Я же это не вслух сказала… Приди в себя!
Я улеглась на кровать и закрылась одеялом с головой.
— Так ты задохнёшься. Жара — двадцать семь градусов!
— Тем лучше, никто и не вспомнит.
— Ты на день рождения загадала отупеть или что?! — взбесился Джамаль. — Да, он винит себя, говорит, что потерян, — и это нормально! Он встречается с Адель уже целую вечность!
— А, ну да, пожалей его, а обо мне не беспокойся!
Одним глазом я выглянула из-под одеяла: Джамаль потёр лицо ладонями, словно умывался на сухую.
— Прости, Дебора. Прости…
Усталость и тоска всё-таки одержали верх над обидой, и я начала реветь, как потерявшийся медвежонок.
— Дебо…
Плотину прорвало. Она рассыпалась. Я пыталась законопатить пробоины, накидать мешков с песком, подавить грусть, не сдаваться, держаться, но было слишком поздно: я орала как потерпевшая, икая и заливаясь слезами:
— Я НЕ… НИЧЕГО НЕ… НИКОМУ НЕ ГОВОРЮ… ВСЁ… ПОД… КОНТРОЛЕМ! ВСЁ!! ВСЁ!! Я ХРАНЮ… СВОЙ… СЕКРЕТ… СЕКРЕТ… ДЕЛАЮ… В-ВИД… ЧТО… ВСЁ… ХО… ХОРОШО… И ВОТ… Я ВО… БОЛЬШЕ… НЕ МОГУ!! СТРА… СТРАДАЮ… ТУТ… ME… МЕСЯЦАМИ… В ТИ… ТИШИНЕ… А ВСЕМ… ПО… ПОФИГ… Я БО… БОЛЬШЕ… НЕ МОГУ… СО… СОВСЕМ НЕ МОГУ!!

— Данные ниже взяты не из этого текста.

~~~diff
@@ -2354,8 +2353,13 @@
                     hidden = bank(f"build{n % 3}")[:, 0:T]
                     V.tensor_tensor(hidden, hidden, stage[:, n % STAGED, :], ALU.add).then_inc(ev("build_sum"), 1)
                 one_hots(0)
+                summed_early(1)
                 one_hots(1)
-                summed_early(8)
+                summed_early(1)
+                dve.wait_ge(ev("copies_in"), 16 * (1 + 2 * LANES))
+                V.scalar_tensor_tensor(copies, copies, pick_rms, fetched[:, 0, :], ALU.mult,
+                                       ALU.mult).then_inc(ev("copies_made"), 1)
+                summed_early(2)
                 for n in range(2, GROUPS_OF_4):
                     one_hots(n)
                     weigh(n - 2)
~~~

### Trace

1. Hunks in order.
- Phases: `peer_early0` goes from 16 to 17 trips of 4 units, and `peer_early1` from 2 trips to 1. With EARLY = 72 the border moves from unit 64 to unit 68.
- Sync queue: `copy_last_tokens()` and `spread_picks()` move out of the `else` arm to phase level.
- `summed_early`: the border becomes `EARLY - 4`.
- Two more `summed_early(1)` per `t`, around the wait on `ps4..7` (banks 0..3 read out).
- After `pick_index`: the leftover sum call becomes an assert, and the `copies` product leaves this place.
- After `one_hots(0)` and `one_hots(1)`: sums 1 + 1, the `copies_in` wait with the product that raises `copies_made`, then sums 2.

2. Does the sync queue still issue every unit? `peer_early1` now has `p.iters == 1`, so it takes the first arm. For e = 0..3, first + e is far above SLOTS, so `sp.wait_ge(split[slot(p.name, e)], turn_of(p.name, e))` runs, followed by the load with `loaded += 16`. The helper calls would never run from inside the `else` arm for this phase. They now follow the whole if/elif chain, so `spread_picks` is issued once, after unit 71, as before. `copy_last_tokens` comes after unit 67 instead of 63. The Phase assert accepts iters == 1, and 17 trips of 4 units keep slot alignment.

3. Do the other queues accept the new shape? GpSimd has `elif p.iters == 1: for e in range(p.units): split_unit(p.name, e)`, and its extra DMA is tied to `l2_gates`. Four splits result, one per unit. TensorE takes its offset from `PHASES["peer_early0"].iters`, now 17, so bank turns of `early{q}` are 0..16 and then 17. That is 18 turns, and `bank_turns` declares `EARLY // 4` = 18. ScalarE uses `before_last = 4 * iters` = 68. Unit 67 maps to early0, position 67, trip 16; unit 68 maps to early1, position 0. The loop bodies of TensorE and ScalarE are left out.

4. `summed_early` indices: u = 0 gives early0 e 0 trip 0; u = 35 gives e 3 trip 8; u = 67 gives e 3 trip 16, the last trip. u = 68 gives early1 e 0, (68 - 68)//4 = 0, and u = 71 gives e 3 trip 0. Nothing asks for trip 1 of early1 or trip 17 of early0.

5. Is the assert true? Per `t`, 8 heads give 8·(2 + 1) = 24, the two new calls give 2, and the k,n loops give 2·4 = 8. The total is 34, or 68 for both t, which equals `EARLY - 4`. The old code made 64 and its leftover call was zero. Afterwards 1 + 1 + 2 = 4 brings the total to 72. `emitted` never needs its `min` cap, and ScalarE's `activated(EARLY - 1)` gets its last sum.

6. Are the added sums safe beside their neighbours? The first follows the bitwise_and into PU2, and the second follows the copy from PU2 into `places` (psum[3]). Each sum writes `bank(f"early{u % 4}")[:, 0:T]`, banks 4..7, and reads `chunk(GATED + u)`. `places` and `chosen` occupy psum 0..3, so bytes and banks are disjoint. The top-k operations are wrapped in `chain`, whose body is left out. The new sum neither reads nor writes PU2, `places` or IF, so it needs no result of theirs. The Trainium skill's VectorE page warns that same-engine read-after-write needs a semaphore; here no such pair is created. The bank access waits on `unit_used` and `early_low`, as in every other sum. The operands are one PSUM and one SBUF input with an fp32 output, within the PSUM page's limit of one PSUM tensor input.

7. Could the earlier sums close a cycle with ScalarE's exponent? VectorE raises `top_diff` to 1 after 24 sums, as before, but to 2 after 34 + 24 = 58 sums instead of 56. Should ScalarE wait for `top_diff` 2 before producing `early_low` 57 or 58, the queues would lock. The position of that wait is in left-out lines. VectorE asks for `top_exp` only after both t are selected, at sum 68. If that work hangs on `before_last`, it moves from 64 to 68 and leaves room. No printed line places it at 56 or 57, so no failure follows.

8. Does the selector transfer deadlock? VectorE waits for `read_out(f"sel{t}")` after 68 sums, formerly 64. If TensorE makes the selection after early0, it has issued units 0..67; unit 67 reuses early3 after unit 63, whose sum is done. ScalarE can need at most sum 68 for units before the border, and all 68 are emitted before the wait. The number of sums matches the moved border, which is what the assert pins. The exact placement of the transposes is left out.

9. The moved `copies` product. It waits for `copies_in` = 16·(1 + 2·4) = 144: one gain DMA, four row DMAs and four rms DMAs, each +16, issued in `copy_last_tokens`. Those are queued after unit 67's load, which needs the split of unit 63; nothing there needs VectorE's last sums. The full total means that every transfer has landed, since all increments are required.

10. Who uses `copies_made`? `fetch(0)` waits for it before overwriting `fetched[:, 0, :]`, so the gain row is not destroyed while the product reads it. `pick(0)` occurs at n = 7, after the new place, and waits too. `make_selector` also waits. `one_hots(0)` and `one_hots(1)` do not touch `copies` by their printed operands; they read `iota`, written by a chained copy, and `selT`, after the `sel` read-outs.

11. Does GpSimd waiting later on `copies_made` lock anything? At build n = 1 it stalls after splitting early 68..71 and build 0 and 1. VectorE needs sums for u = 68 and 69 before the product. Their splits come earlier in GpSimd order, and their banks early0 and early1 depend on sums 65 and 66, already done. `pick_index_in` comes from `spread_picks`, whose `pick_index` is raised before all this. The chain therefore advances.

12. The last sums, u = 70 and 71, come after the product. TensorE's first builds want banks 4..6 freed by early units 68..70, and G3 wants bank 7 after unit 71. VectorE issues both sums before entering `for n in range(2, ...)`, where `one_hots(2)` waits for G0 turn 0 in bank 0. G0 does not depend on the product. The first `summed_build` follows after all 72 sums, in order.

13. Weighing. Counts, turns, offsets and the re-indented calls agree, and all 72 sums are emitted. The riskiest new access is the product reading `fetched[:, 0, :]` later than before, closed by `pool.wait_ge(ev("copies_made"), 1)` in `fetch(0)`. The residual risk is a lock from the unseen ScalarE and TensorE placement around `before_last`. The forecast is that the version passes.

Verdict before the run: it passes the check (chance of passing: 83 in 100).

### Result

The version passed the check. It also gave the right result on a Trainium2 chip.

Джамаль пытался унять истерику: обнимал меня, гладил по лицу, прижимал к себе. Но из меня лило сильнее, чем мартовские ливни, я кричала, стонала, выплёскивала копившиеся месяцами напряжение, неоправданные надежды, воображаемые воркования, разочарования и пренебрежение здравым смыслом.
— Тише… тише… Он же не злодей, он не играет с тобой, это всё, что я хотел сказать, Дебо. Прости, что не обратил на это должного внимания.
— Бу-у-у-у-у-у-а-а-а-а-а-а-а-а-а…
Изидор скрёбся под дверью так громко, что Джамаль открыл ему. Я воспользовалась моментом, чтобы найти носовой платок и высморкаться. Позорный пёс вошёл, качаясь в такт виляющему облезлому хвосту, бросил на меня взгляд, полный нежности, и медленно запрыгнул на кровать.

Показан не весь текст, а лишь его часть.